A few years ago I posted this on IG
“I survived everything that was meant to kill me. Now I know I can make it”.
Fast forward to 2017 and I’m still surviving the attacks on my life. I’ve been fortunate enough to not have experienced some near death experience yet that I am aware of. I say that because I know each day I am protected from the unseen wars against my life. We all are.
Nevertheless, there have been many of those seemingly insignificant circumstances that we downplay as just being a part of life that could’ve resulted in a loss of life. There are goals that have not manifested, my heart being broken, a friendship that ended that I never thought would, add to that my self-inflicted pain from my own poor choices. The list can go on and on. What I’ve learned is that these are the attacks on my life and others that are continual and so many of us do not realize just how much surviving we’re doing. And yet, surviving is not enough.
This then results in us living a life that does not consist of much living at all. That is the goal of the enemy of our souls, for us to be alive but to not LIVE. Not live in a sense of being wreck less but intentional about living life abundantly fearless. It is for us to stop pursuing our dreams and relinquish our joy. To stop believing that there is a true love for us and to harden our hearts. To lose all faith in the miracle that is required in order to conceive the child we’ve prayed so hard for, to heal our bodies and rest our minds. Or to become so engulfed in bitterness that we push everyone away that tries to genuinely care for us then wonder why we’re alone. It is a vicious yet subtle cycle. Ultimately the goal is to have us so depressed and without hope, unable to understand why we’re even in that state that we accept it as the norm. That is what I call functional dysfunction.
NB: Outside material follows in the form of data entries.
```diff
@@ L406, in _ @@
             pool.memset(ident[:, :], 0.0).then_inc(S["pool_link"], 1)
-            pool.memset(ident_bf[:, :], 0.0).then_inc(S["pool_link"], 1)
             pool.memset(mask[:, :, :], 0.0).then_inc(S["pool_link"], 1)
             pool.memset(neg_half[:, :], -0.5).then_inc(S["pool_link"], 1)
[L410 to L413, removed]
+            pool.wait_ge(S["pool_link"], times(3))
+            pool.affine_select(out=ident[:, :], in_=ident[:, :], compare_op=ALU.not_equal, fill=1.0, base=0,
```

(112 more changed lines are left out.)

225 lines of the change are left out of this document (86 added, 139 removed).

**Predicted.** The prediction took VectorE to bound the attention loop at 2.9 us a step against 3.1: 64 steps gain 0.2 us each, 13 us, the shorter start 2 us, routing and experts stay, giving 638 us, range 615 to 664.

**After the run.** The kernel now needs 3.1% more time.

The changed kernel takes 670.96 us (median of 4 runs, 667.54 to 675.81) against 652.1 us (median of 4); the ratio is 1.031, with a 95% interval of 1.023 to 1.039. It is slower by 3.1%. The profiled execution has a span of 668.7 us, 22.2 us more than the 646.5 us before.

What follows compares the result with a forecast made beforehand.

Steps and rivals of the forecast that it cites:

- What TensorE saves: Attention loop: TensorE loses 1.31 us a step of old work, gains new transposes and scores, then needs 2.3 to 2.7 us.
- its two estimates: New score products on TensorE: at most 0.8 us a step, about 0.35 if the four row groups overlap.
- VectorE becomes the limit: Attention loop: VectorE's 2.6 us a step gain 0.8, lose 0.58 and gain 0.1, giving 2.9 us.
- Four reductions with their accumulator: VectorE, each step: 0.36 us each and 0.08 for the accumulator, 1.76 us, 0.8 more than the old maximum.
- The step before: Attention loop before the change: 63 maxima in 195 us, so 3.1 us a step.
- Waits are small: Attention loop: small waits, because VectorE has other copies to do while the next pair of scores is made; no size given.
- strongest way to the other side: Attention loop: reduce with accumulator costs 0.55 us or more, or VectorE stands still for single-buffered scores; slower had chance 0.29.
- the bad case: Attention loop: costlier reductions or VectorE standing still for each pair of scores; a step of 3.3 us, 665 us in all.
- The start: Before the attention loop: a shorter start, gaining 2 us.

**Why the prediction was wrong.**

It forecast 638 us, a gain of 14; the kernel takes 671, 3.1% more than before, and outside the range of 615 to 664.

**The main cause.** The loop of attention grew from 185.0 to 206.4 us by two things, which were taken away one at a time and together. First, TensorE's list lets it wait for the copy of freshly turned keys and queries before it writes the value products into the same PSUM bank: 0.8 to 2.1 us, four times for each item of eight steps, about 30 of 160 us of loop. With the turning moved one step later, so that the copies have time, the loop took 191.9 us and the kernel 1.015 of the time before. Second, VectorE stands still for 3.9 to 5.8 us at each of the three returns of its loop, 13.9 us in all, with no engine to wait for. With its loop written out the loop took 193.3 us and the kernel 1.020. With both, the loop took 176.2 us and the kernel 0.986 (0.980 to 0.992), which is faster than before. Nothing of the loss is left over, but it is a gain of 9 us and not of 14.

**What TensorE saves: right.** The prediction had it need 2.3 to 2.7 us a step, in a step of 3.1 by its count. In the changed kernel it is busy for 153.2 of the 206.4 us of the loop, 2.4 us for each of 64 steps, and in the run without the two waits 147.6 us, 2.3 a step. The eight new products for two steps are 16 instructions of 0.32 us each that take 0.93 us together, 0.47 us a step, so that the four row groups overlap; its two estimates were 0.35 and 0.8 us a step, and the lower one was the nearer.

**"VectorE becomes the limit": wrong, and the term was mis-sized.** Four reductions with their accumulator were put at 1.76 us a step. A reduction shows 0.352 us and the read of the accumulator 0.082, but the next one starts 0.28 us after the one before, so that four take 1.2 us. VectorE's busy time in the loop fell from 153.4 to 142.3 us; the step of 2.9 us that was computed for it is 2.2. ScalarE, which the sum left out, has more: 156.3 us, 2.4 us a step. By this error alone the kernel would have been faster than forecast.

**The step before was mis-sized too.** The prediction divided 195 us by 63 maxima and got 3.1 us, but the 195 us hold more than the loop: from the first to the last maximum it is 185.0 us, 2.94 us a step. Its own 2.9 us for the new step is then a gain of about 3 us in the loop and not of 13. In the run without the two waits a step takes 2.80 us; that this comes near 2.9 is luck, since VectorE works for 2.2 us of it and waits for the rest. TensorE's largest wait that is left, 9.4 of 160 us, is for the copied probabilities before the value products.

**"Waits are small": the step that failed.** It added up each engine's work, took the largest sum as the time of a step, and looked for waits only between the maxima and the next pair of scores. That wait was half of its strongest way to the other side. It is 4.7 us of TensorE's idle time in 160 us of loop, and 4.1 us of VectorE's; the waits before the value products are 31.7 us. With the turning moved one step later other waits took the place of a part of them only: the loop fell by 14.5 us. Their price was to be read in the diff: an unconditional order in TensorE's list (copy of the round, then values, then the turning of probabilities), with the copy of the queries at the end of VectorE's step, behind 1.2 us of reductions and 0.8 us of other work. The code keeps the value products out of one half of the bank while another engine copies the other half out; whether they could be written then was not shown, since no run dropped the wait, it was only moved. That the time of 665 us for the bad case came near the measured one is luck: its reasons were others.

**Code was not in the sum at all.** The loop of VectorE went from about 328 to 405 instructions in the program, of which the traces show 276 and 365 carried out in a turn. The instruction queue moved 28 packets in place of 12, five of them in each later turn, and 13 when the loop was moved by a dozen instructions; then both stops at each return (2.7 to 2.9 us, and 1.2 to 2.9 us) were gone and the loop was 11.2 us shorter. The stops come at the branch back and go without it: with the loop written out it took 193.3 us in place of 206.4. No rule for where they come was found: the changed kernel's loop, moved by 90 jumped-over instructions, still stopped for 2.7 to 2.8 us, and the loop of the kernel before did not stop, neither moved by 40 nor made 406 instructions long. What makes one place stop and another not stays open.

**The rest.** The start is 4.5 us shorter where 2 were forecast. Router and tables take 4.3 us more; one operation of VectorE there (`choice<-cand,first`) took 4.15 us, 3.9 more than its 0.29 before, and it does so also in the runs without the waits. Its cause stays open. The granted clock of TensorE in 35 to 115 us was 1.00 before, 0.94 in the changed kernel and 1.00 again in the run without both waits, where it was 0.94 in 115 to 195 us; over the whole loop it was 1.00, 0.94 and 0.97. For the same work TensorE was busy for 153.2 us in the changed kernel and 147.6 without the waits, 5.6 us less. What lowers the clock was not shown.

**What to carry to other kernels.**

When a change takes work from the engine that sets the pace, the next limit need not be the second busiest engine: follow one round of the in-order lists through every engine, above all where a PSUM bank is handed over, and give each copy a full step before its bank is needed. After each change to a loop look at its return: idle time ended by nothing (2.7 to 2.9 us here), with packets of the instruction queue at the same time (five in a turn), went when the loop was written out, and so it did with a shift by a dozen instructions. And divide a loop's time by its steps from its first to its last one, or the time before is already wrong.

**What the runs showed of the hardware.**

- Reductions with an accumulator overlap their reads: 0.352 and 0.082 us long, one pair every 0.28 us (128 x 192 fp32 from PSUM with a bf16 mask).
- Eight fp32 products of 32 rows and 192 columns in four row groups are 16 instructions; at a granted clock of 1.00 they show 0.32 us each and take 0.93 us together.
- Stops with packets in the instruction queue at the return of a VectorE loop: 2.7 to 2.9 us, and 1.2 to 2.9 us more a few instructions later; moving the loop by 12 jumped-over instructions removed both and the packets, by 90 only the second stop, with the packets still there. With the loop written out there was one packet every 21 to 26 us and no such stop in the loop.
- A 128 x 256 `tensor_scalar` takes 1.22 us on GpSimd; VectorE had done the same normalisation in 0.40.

I used to compare my normal life issues to those super tragedies of others and that was a huge mistake. Of course things could always be worse. But that is not how we are to deal with what is attempting to destroy us. This caused me to underestimate the effect those attacks were having on me. I thought I’d finished the fight because I was still breathing. I had survived. What I had to learn over time and what I want other women to realize is that, surviving is just the beginning. Experience is the greatest teacher and no one is more of an expert on how to survive what attacks you than you are. But you have to keep living because if you do not, that is when YOU begin to die.
For all those who checked on me and asked about my time away from Bubbling Brooke thank you. I survived and am ready to start living….again! I hope you all will do the same.
B
“I survived ” love this!!
Very well said. Such wisdom & revelation. Don’t stop! The world 🌎 needs sound counsel.
Author June 26, 2017 / 5:28 pm
Thank you!
Ive taken more curve balls that I can count on both hands, i survived . Those people I couldnt live without , well… im still living and those people have came and gone. I brake down 3 times a month . Heck sometime 2 times a week. I survived…. I may suffer but as long as I still got life in me I will never let life take me down without a fight.
Author June 26, 2017 / 5:27 pm
Yes!! Survive the fight abd keep living!!
Author June 26, 2017 / 5:28 pm
Yes!! Survive the fight and keep living!!!!